Vato’s eyebrows rose only slightly, ever the good soldier trained to hide his emotions.
Flor gave a small huff from the cell beside her. “Let’s hope that doesn’t happen,” she said. “But either way, if you can smuggle us weapons, we’ll have more of a fighting chance of breaking out.”
“I can get as many weapons to you as possible,” Vato said, addressing Flor. “Inventory is taken weekly, so we’d have a maximum seven days to collect enough for everyone.”
“Do it.” Micael’s voice was strong, despite how he leaned against the wall, still bleeding from his interrogation. “Sofia’s right; we either die on our knees or we die fighting. I’d rather die fighting.”
“I’d rather escape and live,” Flor said, voice falsely bright. “Just as a heads up. So if we could focus on that plan first.”
Vato’s lips gave the smallest hint of a smile at this. “Very well.

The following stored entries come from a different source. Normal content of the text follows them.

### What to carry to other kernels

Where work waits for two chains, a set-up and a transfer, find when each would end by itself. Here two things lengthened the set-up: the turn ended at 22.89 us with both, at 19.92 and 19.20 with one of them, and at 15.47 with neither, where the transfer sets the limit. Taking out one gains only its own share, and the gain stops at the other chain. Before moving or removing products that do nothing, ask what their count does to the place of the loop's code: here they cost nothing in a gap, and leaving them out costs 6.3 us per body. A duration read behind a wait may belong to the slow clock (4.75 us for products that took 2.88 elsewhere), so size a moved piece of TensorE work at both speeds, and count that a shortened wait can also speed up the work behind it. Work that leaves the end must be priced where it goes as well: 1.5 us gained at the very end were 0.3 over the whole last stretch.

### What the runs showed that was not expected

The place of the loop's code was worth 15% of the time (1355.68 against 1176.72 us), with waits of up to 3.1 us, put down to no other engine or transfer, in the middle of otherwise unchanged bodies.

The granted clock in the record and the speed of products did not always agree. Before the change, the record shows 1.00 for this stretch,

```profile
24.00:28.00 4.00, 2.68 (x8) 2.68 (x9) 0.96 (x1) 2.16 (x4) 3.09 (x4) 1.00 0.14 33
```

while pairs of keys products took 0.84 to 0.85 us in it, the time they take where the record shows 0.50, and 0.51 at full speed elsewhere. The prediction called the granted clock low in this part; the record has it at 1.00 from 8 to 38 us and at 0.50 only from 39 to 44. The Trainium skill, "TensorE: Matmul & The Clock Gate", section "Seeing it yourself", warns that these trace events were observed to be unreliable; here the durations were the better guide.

I’ll start smuggling you weapons after the next inventory count. Until then, stay alive.”
After he left, Micael and the others started whispering plans back and forth—paths out of the city, strategies for fighting without armor. Sofia half-listened, her mind still caught between planning their breakout and praying that Fox followed through.
What did it mean after everything that she was still hoping he could help them? His father was the reason her back was a twisted knot of scars and scabs. He was the reason Javi’s blood-mother was dead and all of them were thrown in prison. He’d told her himself that he still wanted revenge for the murder of his brother. He’d watched her as she was tortured.
Still, he’d been the one to offer help. He’d been the one to say he was wrong and wanted to make things right. She wanted to trust him, even if only because she still remembered the feeling of his fingers in her hair and his lips on her skin.
Sofia pressed the palm of her hands into her eyes until she saw stars, pushing the thoughts from her mind. And then she turned back to the others, ready to make plans. She’d told herself the chief commander would never make her feel helpless again, and as she looked across the barred cells at the friends and allies she had, she knew she wasn’t. Because no matter if Fox came through or not, Sofia wasn’t alone.